Substituting the values in the formula for integration by parts, we get
\[ \Rightarrow \int {x{{\sec }^{ - 1}}xdx} = {\sec ^{ - 1}}x\int {xdx} - \int {\dfrac{d}{{dx}}\left( {{{\sec }^{ - 1}}x} \right)\left( {\int {xdx} } \right)dx} \]
We know that $\dfrac{d}{{dx}}\left( {{{\sec }^{ - 1}}x} \right) = \dfrac{1}{{x\sqrt {{x^2} - 1} }}$ and $\int {xdx} = \dfrac{{{x^2}}}{2}$. Substituting these values in the above equation,
\[ \Rightarrow \int {x{{\sec }^{ - 1}}xdx} = {\sec ^{ - 1}}x\left( {\dfrac{{{x^2}}}{2}} \right) - \int {\dfrac{1}{{x\sqrt {{x^2} - 1} }} \times \dfrac{{{x^2}}}{2}dx} \]
Simplify the terms,
\[ \Rightarrow \int {x{{\sec }^{ - 1}}xdx} = \dfrac{{{x^2}{{\sec }^{ - 1}}x}}{2} - \dfrac{1}{2}\int {\dfrac{x}{{\sqrt {{x^2} - 1} }}dx} \]
Let $u = {x^2} - 1$. Then,
$ \Rightarrow du = 2xdx$
Divide both sides into both sides,
$ \Rightarrow \dfrac{1}{2}du = xdx$
Substitute the values,
\[ \Rightarrow \int {x{{\sec }^{ - 1}}xdx} = \dfrac{{{x^2}{{\sec }^{ - 1}}x}}{2} - \dfrac{1}{2}\int {\dfrac{1}{{2\sqrt u }}du} \]
Simplify the terms,
\[ \Rightarrow \int {x{{\sec }^{ - 1}}xdx} = \dfrac{{{x^2}{{\sec }^{ - 1}}x}}{2} - \dfrac{1}{4}\int {{u^{ - \dfrac{1}{2}}}du} \]
Integrate the terms,
\[ \Rightarrow \int {x{{\sec }^{ - 1}}xdx} = \dfrac{{{x^2}{{\sec }^{ - 1}}x}}{2} - \dfrac{1}{4}\dfrac{{{u^{\dfrac{1}{2}}}}}{{\dfrac{1}{2}}} + C\]
Simplify the terms,
\[ \Rightarrow \int {x{{\sec }^{ - 1}}xdx} = \dfrac{{{x^2}{{\sec }^{ - 1}}x}}{2} - \dfrac{{\sqrt u }}{2} + C\]

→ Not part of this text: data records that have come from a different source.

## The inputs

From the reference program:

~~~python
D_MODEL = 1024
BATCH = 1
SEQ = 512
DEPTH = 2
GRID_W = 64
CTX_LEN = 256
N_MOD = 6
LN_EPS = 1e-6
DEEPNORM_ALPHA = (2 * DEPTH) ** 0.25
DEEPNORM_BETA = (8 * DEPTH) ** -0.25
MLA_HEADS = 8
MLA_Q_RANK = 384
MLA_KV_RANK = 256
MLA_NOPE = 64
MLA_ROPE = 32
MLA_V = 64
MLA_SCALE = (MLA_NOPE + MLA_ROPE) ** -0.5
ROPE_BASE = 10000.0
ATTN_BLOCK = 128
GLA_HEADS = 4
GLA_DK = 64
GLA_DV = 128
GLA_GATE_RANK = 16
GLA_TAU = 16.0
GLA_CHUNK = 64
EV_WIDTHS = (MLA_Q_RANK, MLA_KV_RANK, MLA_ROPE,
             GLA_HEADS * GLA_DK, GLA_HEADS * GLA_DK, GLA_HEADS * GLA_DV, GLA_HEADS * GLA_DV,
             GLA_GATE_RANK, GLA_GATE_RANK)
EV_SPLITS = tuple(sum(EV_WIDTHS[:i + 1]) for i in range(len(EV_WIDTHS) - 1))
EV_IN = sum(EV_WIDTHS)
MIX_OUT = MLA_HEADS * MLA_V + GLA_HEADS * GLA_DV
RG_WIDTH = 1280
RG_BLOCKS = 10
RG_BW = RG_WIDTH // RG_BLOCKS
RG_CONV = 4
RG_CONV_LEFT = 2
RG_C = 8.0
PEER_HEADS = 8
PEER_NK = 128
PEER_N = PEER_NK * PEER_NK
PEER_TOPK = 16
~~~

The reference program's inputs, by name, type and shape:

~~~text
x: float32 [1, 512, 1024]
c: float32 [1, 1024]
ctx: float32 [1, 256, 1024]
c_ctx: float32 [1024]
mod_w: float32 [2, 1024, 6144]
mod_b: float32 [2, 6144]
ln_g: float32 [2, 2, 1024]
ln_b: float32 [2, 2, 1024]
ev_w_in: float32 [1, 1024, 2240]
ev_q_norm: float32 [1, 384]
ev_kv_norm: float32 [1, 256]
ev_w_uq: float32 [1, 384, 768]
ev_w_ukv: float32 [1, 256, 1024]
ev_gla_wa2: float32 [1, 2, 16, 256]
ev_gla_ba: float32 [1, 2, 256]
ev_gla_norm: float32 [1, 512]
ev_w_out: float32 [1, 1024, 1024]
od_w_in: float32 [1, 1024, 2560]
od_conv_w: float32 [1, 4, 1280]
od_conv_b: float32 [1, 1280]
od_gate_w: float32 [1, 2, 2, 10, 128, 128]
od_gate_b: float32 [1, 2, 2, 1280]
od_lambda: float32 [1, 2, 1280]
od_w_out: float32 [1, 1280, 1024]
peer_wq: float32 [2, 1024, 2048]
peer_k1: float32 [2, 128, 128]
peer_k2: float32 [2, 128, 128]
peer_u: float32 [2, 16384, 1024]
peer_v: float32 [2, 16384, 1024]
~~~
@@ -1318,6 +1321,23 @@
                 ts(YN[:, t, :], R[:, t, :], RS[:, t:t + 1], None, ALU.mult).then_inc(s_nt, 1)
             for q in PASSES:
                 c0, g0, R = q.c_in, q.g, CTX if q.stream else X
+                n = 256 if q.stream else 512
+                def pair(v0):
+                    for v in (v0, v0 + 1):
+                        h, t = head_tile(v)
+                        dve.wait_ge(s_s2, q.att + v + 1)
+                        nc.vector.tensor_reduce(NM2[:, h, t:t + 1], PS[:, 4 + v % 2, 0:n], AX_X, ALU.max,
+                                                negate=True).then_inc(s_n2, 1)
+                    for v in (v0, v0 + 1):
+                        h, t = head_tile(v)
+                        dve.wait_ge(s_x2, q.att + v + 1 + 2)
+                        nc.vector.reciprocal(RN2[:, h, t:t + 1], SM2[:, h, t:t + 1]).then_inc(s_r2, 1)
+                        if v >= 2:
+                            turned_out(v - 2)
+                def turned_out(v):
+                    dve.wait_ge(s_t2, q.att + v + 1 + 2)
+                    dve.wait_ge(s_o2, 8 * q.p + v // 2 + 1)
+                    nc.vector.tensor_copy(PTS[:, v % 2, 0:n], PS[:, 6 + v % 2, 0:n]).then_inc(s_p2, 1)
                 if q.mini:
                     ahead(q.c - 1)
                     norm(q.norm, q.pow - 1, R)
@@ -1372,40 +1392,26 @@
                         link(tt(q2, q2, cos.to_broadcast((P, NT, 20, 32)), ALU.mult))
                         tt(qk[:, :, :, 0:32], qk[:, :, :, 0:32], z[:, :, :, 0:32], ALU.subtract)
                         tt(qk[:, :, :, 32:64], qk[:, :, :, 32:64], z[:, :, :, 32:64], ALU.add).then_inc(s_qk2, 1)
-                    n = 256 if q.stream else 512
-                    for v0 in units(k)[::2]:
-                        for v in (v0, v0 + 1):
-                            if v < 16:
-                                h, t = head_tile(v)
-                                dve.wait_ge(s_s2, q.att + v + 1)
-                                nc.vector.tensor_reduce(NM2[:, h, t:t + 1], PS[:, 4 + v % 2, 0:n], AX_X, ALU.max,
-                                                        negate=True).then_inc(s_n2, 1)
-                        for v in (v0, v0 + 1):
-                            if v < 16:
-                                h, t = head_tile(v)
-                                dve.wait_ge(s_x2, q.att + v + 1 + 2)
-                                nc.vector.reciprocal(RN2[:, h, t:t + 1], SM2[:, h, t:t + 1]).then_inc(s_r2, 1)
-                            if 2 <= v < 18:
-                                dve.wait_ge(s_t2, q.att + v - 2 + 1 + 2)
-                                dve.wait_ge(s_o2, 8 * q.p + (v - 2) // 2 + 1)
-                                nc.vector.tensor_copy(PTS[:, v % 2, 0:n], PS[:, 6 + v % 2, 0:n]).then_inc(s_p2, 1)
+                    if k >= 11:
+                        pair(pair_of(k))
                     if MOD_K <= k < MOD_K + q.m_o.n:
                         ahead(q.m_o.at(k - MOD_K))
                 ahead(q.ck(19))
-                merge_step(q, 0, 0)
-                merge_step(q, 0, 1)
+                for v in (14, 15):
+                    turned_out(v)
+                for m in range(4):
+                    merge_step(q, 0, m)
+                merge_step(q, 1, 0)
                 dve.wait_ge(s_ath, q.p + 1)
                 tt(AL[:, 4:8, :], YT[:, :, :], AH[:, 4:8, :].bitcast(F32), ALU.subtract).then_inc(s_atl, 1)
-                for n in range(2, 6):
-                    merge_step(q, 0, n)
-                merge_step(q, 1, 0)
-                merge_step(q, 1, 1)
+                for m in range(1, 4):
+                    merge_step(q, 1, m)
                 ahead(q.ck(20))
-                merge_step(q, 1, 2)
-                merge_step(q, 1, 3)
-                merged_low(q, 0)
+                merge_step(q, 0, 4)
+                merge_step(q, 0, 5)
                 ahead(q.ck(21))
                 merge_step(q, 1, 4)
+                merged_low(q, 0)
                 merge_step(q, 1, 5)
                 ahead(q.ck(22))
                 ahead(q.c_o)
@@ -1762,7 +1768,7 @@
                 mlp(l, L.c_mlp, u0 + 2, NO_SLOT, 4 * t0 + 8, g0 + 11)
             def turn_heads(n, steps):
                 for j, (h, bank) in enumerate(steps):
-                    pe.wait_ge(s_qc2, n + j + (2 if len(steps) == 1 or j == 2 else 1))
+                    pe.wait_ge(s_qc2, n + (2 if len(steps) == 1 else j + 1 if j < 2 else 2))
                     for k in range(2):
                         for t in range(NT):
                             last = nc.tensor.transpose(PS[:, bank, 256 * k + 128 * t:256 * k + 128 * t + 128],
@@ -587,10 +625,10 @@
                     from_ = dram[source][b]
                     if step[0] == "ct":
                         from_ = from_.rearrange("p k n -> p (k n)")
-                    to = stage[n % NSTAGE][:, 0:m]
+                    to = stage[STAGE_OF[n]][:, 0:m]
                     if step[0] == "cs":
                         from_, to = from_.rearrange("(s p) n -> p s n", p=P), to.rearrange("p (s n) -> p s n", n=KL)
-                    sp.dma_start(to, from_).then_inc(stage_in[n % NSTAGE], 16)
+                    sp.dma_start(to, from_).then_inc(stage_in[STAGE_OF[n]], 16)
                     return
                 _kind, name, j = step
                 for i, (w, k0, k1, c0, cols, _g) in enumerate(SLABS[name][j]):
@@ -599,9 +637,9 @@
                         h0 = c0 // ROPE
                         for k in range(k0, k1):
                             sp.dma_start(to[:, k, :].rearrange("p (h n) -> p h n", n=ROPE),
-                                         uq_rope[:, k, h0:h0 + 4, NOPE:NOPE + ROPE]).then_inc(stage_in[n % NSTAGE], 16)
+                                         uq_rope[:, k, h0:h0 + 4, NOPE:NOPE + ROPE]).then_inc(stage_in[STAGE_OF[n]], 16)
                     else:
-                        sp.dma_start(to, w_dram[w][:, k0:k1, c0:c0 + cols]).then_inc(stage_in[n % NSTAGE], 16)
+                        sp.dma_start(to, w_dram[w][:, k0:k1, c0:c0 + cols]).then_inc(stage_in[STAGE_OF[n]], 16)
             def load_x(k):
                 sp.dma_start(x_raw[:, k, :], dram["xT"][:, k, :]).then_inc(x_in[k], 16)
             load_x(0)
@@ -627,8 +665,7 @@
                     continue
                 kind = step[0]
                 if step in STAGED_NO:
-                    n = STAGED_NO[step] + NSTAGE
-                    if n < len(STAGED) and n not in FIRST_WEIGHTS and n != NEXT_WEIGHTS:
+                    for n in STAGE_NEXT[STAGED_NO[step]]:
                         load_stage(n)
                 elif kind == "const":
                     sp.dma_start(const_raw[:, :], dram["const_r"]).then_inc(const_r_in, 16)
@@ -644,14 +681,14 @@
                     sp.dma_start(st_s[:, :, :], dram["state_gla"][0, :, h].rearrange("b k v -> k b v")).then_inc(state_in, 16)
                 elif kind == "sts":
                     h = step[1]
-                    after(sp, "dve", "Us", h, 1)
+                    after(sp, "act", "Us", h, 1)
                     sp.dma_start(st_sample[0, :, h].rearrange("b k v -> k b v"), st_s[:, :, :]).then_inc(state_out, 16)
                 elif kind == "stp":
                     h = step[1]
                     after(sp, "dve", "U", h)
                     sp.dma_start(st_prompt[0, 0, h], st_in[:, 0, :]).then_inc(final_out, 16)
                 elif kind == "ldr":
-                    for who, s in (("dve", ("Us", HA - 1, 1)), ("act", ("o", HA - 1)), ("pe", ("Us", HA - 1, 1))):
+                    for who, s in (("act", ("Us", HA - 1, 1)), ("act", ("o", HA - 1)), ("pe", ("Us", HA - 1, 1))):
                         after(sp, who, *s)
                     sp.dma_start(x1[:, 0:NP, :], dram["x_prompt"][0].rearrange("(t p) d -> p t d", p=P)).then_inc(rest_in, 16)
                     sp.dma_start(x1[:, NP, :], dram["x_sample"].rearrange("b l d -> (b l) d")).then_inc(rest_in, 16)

Substitute back the value of $u$,
\[ \Rightarrow \int {x{{\sec }^{ - 1}}xdx} = \dfrac{{{x^2}{{\sec }^{ - 1}}x}}{2} - \dfrac{{\sqrt {{x^2} - 1} }}{2} + C\]

Hence, the integral of $x{\sec ^{ - 1}}x$ is \[\dfrac{{{x^2}{{\sec }^{ - 1}}x}}{2} - \dfrac{{\sqrt {{x^2} - 1} }}{2} + C\].

Note: Always remember the formula for integrating into the integration by parts method. Some people make mistakes while choosing f(x) and g(x) so carefully choose f(x) and g(x) such that integration would be easier to solve. Sometimes when we solve a problem, we find the function of L.H.S on the right-hand side, in that case, we should take our L.H.S as a variable like we did in the above question then it would be easier to solve. We just have to find the value of I.